= Beginning of Section =

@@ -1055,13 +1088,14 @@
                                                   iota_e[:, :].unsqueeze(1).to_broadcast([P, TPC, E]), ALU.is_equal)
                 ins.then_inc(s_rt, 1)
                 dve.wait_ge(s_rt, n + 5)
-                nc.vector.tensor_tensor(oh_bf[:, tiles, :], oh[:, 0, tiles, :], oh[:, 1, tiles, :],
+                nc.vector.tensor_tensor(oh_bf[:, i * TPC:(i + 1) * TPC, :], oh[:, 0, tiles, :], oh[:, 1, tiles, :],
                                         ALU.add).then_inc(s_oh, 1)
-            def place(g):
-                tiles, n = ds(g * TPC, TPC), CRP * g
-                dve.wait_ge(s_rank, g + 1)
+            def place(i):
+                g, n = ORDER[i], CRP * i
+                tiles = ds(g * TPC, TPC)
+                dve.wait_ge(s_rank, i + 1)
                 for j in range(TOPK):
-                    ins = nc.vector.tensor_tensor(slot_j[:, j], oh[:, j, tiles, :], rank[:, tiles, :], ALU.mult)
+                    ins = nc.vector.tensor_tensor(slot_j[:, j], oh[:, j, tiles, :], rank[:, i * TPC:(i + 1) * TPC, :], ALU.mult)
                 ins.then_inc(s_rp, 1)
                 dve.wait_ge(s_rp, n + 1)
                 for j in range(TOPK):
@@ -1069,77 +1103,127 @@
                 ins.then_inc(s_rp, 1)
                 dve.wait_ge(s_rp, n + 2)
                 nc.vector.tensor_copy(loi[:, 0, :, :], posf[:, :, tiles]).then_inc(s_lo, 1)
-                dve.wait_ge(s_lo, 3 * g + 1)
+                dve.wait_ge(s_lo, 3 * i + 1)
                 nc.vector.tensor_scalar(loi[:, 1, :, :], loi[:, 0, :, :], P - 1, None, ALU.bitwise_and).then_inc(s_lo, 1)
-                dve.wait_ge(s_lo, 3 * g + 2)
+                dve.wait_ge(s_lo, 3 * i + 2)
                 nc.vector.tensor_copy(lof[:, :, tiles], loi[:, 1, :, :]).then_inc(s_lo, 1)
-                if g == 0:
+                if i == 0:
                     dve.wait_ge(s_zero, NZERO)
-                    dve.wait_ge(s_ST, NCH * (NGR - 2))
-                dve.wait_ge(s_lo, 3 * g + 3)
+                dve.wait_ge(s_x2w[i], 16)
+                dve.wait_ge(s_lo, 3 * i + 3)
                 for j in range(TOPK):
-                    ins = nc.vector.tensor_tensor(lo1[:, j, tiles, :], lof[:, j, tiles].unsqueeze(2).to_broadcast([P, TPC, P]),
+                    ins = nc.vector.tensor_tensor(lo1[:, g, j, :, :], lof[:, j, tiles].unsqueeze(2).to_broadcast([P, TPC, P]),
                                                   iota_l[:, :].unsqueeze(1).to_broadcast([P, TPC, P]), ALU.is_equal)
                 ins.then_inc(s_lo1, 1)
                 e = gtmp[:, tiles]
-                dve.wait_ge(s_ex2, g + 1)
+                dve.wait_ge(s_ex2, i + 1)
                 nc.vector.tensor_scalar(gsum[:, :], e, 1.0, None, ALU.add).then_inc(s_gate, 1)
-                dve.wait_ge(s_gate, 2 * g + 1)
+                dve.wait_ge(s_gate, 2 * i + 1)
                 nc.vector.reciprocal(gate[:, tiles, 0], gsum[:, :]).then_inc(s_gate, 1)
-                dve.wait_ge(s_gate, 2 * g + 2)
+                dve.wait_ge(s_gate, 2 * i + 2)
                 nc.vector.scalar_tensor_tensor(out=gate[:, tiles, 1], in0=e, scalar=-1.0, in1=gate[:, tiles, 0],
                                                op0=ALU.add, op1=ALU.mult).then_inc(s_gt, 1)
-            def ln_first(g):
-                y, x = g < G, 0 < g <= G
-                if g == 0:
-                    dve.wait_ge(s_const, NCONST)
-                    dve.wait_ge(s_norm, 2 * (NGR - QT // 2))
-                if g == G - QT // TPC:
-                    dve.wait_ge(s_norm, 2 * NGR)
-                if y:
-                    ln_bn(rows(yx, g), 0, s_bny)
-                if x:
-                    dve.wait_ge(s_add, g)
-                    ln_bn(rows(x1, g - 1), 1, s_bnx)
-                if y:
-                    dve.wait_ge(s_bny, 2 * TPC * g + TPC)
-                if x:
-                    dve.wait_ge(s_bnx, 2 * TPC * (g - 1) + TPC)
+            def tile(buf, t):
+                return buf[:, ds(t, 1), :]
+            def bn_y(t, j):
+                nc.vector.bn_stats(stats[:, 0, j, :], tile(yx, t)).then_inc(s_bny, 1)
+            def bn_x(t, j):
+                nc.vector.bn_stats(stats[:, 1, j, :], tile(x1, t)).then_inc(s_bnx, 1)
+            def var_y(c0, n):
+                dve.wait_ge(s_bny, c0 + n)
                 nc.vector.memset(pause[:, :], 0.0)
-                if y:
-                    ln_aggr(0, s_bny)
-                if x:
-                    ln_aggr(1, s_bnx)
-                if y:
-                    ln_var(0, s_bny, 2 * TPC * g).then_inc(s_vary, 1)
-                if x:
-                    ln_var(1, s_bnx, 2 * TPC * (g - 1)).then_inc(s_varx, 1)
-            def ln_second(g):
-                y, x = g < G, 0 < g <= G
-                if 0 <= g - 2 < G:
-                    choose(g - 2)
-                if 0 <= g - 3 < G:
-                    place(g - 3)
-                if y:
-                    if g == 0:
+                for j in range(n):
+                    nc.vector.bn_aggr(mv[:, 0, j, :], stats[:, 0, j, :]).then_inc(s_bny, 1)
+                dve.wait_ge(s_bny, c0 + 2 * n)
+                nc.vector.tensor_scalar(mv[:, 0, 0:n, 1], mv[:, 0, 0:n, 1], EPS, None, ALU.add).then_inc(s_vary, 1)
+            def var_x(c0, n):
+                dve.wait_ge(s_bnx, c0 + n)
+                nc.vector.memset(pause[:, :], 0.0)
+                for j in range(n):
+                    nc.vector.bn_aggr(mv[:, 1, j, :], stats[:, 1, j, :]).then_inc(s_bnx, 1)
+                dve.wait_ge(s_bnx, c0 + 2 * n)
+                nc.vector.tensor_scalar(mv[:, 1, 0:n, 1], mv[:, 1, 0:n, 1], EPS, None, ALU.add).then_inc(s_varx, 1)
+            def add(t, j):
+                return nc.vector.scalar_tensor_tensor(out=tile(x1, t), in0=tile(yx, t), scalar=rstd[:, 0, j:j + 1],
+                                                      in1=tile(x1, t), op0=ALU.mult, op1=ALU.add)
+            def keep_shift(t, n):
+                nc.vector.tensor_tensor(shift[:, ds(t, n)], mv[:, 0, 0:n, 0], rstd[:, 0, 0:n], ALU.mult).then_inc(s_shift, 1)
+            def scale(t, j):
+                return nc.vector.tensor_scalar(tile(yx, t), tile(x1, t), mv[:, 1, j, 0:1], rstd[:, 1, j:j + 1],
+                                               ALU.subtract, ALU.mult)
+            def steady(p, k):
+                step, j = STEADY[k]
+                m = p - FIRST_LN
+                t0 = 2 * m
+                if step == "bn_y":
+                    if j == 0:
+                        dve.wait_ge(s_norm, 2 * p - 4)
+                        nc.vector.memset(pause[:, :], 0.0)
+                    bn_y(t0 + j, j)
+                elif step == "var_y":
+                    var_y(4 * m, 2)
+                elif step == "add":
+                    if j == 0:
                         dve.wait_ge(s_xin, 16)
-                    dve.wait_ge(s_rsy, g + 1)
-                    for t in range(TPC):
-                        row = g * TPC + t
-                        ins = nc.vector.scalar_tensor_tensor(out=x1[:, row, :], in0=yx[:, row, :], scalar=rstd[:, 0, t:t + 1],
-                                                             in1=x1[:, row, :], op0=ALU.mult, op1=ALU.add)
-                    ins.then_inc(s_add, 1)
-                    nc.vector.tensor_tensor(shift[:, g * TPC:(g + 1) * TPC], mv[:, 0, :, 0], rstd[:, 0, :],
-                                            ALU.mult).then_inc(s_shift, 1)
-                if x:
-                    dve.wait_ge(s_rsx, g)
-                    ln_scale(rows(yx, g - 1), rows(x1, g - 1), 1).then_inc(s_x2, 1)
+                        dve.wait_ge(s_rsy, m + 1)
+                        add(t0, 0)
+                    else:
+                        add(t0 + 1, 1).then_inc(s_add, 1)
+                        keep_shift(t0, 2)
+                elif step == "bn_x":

= End of Section =
= Beginning of Section =

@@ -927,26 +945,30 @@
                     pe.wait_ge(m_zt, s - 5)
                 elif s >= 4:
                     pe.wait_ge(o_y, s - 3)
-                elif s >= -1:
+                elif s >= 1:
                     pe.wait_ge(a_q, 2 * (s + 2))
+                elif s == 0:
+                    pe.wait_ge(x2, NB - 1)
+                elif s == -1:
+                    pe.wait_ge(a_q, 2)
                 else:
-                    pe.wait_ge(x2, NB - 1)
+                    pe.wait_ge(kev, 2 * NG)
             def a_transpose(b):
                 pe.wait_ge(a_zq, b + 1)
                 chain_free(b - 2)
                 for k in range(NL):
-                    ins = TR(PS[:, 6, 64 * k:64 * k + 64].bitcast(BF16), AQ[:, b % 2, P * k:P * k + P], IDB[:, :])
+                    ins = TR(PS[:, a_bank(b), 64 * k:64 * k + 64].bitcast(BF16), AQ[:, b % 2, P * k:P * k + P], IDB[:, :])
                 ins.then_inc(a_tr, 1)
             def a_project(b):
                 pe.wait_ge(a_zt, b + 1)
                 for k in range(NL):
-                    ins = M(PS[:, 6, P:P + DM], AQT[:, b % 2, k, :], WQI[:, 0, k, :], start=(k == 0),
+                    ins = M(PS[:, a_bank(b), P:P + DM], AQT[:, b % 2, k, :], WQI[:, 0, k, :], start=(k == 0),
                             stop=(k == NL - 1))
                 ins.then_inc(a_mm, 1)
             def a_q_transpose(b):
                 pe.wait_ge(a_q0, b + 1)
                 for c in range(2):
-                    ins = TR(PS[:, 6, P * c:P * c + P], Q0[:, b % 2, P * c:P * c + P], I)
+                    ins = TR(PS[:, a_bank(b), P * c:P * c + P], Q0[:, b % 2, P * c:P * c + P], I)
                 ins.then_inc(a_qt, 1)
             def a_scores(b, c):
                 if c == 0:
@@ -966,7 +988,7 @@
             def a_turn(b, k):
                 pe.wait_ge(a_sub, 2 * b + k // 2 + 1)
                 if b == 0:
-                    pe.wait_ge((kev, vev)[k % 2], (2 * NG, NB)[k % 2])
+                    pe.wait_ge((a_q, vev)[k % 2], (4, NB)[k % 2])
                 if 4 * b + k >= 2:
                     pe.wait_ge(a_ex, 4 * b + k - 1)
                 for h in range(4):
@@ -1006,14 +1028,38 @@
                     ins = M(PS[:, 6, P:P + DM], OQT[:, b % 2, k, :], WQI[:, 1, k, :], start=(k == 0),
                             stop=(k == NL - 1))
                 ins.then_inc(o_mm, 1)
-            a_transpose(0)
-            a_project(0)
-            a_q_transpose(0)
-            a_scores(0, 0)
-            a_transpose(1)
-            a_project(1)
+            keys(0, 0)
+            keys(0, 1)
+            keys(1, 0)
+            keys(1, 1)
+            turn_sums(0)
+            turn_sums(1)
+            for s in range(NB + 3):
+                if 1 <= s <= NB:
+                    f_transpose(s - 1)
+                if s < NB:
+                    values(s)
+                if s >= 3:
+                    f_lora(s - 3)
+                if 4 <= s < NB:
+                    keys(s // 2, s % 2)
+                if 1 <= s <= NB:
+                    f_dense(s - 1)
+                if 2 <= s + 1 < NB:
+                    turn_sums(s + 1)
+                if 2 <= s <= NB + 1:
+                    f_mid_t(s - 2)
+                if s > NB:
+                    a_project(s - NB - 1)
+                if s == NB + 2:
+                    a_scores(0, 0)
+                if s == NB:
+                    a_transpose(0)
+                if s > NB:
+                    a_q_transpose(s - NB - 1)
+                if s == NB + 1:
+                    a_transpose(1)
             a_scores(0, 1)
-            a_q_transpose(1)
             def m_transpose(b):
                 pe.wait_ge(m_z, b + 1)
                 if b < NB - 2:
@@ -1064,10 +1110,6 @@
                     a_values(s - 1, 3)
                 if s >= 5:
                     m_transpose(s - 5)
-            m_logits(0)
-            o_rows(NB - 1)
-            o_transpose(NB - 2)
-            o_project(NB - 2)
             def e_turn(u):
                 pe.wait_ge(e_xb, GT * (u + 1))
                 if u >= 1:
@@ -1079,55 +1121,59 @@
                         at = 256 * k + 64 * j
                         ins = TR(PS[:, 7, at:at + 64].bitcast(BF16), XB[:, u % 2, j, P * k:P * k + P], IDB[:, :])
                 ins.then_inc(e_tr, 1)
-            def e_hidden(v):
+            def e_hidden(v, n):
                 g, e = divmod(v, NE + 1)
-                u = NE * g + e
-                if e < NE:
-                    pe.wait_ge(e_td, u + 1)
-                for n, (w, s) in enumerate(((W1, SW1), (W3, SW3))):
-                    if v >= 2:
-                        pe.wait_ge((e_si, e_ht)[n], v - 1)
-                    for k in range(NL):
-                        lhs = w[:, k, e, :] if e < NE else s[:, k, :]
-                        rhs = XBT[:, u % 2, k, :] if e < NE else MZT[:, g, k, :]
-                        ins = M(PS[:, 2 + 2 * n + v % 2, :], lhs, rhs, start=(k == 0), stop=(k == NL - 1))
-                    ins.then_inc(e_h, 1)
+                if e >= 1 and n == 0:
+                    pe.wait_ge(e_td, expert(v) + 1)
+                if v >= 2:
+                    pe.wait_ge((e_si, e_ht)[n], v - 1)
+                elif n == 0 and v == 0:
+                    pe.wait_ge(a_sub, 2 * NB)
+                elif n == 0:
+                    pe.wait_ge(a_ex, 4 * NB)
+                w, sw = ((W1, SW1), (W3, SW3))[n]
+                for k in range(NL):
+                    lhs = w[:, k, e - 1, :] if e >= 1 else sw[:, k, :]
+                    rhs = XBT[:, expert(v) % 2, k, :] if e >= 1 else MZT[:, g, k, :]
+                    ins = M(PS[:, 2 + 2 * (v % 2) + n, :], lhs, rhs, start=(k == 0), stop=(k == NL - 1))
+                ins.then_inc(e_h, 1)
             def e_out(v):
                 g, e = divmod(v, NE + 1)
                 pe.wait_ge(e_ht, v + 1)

= End of Section =
= Beginning of Section =

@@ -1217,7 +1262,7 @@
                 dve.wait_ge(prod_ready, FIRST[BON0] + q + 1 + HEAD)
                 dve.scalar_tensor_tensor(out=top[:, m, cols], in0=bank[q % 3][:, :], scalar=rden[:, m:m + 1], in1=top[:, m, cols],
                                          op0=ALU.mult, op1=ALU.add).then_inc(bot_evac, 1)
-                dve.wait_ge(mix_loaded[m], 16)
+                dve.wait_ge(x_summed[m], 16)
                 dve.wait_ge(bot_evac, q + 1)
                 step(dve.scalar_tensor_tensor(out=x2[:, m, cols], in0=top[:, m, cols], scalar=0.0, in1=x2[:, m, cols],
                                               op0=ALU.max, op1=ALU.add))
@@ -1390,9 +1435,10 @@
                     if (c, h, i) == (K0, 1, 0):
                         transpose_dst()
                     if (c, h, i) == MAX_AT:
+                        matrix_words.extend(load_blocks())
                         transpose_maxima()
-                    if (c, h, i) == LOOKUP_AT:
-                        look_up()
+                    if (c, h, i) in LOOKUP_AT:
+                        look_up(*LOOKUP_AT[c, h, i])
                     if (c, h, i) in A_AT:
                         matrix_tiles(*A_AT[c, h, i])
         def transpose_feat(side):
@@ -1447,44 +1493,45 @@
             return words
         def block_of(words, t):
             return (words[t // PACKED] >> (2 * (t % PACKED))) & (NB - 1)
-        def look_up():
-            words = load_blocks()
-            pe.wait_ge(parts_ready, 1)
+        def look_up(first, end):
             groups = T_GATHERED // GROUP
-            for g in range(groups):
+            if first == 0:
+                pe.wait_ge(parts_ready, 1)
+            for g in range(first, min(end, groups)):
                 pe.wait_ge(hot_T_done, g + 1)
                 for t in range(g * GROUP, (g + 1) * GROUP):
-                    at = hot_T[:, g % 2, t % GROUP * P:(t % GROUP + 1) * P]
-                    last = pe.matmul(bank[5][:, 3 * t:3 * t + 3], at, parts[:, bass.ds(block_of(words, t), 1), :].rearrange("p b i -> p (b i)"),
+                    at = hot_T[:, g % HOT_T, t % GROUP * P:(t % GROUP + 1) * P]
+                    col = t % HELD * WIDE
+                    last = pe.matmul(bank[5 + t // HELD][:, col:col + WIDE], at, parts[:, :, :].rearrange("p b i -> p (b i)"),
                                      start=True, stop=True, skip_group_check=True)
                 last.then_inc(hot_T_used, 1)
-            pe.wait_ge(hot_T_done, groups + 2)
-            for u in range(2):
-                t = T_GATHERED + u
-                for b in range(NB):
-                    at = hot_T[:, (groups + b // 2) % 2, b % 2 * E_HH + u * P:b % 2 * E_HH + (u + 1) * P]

= End of Section =

▸ **WHAT YOU HAVE TO DO**
Take the line above containing "groups = T_GATHERED // GROUP", the line containing "last.then_inc(hot_T_used, 1)", and all lines in between, and copy them exactly without anything else.

▸ **ANSWER FOR THIS EXERCISE**
             groups = T_GATHERED // GROUP
-            for g in range(groups):
+            if first == 0:
+                pe.wait_ge(parts_ready, 1)
+            for g in range(first, min(end, groups)):
                 pe.wait_ge(hot_T_done, g + 1)
                 for t in range(g * GROUP, (g + 1) * GROUP):
-                    at = hot_T[:, g % 2, t % GROUP * P:(t % GROUP + 1) * P]
-                    last = pe.matmul(bank[5][:, 3 * t:3 * t + 3], at, parts[:, bass.ds(block_of(words, t), 1), :].rearrange("p b i -> p (b i)"),
+                    at = hot_T[:, g % HOT_T, t % GROUP * P:(t % GROUP + 1) * P]
+                    col = t % HELD * WIDE
+                    last = pe.matmul(bank[5 + t // HELD][:, col:col + WIDE], at, parts[:, :, :].rearrange("p b i -> p (b i)"),
                                      start=True, stop=True, skip_group_check=True)
                 last.then_inc(hot_T_used, 1)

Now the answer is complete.